----- Information provided

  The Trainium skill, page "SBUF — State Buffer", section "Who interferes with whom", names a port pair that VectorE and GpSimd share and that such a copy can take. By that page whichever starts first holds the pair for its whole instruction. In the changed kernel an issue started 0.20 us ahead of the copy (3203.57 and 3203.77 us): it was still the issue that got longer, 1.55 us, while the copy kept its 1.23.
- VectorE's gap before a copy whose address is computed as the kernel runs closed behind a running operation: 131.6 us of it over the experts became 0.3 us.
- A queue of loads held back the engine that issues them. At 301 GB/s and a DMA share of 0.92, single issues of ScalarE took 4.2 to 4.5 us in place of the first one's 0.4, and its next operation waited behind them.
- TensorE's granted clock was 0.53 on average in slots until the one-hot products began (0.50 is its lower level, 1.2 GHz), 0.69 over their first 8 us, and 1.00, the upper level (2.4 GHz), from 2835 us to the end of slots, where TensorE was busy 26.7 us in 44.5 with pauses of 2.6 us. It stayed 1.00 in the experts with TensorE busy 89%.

----------

Every line from the one holding "- A queue of" through the final line of the listing must be echoed exactly; leave out all other lines.

- A queue of loads held back the engine that issues them. At 301 GB/s and a DMA share of 0.92, single issues of ScalarE took 4.2 to 4.5 us in place of the first one's 0.4, and its next operation waited behind them.
- TensorE's granted clock was 0.53 on average in slots until the one-hot products began (0.50 is its lower level, 1.2 GHz), 0.69 over their first 8 us, and 1.00, the upper level (2.4 GHz), from 2835 us to the end of slots, where TensorE was busy 26.7 us in 44.5 with pauses of 2.6 us. It stayed 1.00 in the experts with TensorE busy 89%.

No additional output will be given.